Math Mondays is back from a travel-induced hiatus, but never fear, mathematical making continued unabated during the travels. In fact, on one plane ride, I just happened to have a bit of free time, and the materials to make the roundest 25-hedron possible (more on what that is, later).
Unfortunately, as you all know, I did not have scissors with me on the plane; but I discovered that one can make pretty neat tears in cardstock with some patience and a lot of folding back and forth.
Here’s the outcome of the first half hour or so of the flight:
All the materials and I eventually landed, and a relatively short session with a pair of scissors allowed me to complete the collection of 25 faces:
The next step was to tape them into a net for the polyhedron:
Unfortunately, at this point time pressed again and the project was folded up and went back into a briefcase. Some time later, though, there was an opportunity to pull the pieces out together with a roll of tape during a train ride.

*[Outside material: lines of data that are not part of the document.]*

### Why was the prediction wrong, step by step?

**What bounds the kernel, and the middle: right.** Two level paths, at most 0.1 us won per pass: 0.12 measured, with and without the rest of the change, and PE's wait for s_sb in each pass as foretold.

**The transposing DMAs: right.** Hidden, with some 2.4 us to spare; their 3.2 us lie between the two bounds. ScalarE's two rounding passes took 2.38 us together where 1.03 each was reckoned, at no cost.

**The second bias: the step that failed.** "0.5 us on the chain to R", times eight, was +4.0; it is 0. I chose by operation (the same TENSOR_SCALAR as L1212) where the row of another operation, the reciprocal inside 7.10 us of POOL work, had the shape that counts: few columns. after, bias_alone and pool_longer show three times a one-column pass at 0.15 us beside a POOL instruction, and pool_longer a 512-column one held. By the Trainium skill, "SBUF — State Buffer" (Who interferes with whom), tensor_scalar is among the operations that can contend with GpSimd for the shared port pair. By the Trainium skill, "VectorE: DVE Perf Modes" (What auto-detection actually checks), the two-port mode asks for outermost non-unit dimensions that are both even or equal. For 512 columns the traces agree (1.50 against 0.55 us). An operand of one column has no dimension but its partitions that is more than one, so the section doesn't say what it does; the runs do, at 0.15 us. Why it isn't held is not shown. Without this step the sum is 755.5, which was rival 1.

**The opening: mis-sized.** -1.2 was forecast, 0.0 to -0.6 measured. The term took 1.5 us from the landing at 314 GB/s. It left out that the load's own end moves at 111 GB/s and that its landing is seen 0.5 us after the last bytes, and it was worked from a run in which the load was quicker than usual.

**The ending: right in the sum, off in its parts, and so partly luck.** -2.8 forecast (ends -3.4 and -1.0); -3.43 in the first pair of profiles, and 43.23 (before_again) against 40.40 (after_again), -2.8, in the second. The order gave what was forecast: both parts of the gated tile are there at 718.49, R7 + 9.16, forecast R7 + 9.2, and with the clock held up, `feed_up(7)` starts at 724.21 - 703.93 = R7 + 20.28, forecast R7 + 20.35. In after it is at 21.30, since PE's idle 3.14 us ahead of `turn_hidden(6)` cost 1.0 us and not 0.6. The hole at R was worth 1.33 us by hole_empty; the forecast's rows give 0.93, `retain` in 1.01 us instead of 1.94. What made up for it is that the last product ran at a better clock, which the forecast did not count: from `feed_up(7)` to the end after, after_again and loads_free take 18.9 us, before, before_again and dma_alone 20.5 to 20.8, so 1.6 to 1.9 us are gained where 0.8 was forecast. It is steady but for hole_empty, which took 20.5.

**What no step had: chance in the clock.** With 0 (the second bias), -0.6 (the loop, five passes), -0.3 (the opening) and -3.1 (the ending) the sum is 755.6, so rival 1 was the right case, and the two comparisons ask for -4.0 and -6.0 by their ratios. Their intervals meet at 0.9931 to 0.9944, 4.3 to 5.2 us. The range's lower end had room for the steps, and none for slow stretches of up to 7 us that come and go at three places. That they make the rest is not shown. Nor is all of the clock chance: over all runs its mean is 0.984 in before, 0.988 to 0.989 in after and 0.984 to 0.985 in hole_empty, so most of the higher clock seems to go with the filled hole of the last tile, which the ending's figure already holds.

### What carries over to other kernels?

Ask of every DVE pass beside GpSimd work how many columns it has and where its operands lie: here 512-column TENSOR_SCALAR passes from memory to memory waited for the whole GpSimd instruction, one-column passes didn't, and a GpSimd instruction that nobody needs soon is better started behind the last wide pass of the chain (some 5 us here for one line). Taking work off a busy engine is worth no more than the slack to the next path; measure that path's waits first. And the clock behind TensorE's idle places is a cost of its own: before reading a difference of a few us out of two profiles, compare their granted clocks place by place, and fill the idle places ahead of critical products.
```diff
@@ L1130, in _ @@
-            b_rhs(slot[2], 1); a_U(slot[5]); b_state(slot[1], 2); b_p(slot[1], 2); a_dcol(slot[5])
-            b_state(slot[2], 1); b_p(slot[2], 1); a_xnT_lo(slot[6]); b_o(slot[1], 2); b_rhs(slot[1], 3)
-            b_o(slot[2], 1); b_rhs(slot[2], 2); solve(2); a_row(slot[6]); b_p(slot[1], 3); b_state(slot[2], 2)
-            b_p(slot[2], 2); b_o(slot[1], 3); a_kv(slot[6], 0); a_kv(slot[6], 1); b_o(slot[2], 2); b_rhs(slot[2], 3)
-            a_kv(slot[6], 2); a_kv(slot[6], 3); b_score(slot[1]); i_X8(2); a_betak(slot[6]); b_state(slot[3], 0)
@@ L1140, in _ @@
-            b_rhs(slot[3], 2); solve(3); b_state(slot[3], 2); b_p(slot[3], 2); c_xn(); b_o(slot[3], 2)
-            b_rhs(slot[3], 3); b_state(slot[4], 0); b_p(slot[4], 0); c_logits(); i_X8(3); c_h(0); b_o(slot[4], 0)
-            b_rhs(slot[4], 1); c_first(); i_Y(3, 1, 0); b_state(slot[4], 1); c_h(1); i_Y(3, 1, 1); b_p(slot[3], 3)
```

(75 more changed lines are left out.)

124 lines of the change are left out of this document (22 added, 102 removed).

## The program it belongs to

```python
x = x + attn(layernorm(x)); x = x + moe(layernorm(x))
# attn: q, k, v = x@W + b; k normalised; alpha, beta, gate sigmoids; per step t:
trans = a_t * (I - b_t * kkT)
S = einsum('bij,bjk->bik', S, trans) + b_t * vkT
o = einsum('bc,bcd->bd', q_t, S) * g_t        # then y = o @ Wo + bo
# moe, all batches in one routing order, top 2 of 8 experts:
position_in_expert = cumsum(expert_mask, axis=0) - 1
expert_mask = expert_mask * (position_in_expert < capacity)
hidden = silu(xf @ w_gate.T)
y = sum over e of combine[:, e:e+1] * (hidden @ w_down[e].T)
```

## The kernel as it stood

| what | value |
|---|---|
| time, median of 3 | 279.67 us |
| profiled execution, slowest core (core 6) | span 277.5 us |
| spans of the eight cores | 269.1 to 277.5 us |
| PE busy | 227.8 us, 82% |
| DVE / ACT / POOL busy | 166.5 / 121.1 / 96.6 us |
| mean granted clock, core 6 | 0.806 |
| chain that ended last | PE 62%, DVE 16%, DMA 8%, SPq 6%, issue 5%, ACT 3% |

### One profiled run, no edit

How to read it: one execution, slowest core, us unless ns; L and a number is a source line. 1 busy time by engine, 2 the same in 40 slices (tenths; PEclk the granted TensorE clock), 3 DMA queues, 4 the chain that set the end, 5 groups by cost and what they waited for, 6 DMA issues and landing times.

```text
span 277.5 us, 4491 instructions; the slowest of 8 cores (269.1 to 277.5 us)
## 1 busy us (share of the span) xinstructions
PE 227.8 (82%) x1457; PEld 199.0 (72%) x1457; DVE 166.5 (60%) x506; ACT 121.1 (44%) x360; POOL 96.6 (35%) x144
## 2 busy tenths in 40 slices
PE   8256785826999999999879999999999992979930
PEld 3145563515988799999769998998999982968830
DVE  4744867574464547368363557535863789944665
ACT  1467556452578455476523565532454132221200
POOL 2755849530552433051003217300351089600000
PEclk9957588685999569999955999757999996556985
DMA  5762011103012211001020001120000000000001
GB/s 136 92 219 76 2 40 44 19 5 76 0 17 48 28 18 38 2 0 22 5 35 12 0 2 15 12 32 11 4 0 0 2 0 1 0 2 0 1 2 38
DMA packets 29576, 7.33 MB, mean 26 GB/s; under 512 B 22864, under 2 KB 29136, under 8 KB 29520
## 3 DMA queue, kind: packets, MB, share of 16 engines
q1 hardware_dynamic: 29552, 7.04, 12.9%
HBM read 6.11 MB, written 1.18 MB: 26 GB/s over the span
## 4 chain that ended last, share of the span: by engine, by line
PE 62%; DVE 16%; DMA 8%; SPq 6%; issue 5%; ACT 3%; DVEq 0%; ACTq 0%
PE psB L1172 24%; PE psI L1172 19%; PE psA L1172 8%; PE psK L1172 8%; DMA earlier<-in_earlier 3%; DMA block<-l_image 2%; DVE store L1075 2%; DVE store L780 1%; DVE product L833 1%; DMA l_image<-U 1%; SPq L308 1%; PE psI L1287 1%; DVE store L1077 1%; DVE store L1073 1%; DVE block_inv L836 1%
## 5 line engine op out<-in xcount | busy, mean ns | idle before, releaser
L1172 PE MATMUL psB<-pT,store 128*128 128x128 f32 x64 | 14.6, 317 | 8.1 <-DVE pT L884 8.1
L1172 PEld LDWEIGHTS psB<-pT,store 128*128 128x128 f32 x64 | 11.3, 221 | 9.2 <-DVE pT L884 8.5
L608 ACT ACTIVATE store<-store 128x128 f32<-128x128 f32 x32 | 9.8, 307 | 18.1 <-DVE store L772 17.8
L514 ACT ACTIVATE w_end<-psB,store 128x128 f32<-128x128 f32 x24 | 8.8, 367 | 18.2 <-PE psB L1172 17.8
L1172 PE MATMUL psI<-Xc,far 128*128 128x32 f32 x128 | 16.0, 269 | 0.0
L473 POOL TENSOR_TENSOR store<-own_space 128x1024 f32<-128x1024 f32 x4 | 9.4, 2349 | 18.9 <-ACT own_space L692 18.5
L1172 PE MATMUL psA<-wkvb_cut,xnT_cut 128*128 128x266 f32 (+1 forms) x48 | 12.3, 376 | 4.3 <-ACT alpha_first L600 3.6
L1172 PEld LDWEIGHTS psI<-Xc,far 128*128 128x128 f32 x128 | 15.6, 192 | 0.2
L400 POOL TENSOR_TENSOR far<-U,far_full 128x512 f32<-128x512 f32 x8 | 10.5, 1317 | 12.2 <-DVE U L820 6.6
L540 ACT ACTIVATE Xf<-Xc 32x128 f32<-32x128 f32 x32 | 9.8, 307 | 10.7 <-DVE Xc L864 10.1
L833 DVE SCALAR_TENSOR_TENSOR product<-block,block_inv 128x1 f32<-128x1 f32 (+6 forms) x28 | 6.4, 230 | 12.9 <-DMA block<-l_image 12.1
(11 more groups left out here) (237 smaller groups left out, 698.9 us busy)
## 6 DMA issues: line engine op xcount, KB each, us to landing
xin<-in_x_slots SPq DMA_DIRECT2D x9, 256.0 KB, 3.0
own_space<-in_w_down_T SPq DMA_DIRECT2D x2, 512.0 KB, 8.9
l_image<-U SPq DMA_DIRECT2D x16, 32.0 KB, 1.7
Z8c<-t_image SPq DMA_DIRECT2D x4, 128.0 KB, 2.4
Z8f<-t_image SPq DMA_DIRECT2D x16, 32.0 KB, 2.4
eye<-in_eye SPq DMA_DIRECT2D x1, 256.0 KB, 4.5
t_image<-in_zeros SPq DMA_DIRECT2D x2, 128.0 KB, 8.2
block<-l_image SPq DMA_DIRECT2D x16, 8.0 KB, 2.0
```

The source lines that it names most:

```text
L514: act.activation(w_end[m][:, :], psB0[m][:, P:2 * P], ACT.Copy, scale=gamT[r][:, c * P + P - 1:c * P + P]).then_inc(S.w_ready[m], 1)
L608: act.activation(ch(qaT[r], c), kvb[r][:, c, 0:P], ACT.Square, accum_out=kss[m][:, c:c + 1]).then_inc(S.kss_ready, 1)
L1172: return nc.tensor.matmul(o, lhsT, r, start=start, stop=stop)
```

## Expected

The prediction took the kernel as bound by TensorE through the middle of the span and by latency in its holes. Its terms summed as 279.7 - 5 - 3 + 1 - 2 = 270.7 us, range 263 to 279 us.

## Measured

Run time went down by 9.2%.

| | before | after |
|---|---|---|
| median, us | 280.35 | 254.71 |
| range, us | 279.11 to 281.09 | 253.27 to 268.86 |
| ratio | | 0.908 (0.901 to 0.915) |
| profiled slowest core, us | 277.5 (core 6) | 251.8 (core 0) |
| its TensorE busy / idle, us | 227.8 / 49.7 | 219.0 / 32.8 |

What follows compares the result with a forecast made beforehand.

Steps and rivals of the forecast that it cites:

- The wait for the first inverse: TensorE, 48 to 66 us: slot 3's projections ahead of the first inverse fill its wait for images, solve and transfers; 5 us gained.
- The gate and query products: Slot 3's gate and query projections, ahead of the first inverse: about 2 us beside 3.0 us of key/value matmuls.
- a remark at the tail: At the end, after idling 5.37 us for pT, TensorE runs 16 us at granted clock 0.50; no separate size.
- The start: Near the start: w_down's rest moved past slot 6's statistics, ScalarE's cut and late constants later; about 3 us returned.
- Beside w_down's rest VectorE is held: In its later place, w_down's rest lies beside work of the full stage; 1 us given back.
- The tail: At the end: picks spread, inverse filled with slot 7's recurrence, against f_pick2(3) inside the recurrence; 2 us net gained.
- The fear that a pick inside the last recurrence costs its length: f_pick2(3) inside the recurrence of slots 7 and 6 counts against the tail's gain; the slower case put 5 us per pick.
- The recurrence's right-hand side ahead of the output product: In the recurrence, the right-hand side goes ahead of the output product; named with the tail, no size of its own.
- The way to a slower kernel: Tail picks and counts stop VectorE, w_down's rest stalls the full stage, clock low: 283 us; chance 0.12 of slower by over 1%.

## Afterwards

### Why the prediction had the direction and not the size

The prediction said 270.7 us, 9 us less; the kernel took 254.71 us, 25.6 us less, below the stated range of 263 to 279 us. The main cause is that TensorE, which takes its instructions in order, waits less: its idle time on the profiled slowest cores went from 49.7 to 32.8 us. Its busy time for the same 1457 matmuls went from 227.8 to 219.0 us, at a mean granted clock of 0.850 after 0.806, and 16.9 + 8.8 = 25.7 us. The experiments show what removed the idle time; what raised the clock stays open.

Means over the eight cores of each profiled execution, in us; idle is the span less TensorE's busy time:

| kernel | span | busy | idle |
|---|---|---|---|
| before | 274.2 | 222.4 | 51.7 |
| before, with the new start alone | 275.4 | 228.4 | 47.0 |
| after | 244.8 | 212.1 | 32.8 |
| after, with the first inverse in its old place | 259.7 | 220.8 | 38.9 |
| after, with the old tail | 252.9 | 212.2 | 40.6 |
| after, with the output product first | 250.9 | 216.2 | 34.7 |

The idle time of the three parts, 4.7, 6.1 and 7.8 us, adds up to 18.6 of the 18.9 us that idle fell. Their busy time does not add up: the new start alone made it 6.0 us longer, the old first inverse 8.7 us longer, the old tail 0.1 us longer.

Here it is just before closing up:
And just after:
The whole thing made it back to the MoMath Making Labs successfully:
So what is this thing built during all that travel, anyway? If it’s the roundest polyhedron, how do you measure how round a polyhedron is? Well, there’s a theorem that says “Among all simple closed surfaces with given surface area the sphere encloses a region of maximal volume.” So you can measure how “round” any object is by seeing what fraction its volume is of the sphere with the same surface area — the higher that fraction, the rounder the object. In particular, for any specific number of faces, you can try to see which polyhedron with that number of faces has the largest fraction of the volume of the sphere with the same surface area. That’s the roundest one. It probably won’t surprise you that the regular tetrahedron is the roundest among all polyhedra with four faces, and the same goes for all Platonic solids. But the answer is not as clear for other numbers of faces, and today’s peripatetic polyhedron just happens to be (as computed by Alan Schoen) the roundest with 25 faces. Also remarkable is that Schoen did the calculation and plotted the images in 1986, in the early days of computational geometry and well before Math Mondays was around to celebrate his discovery.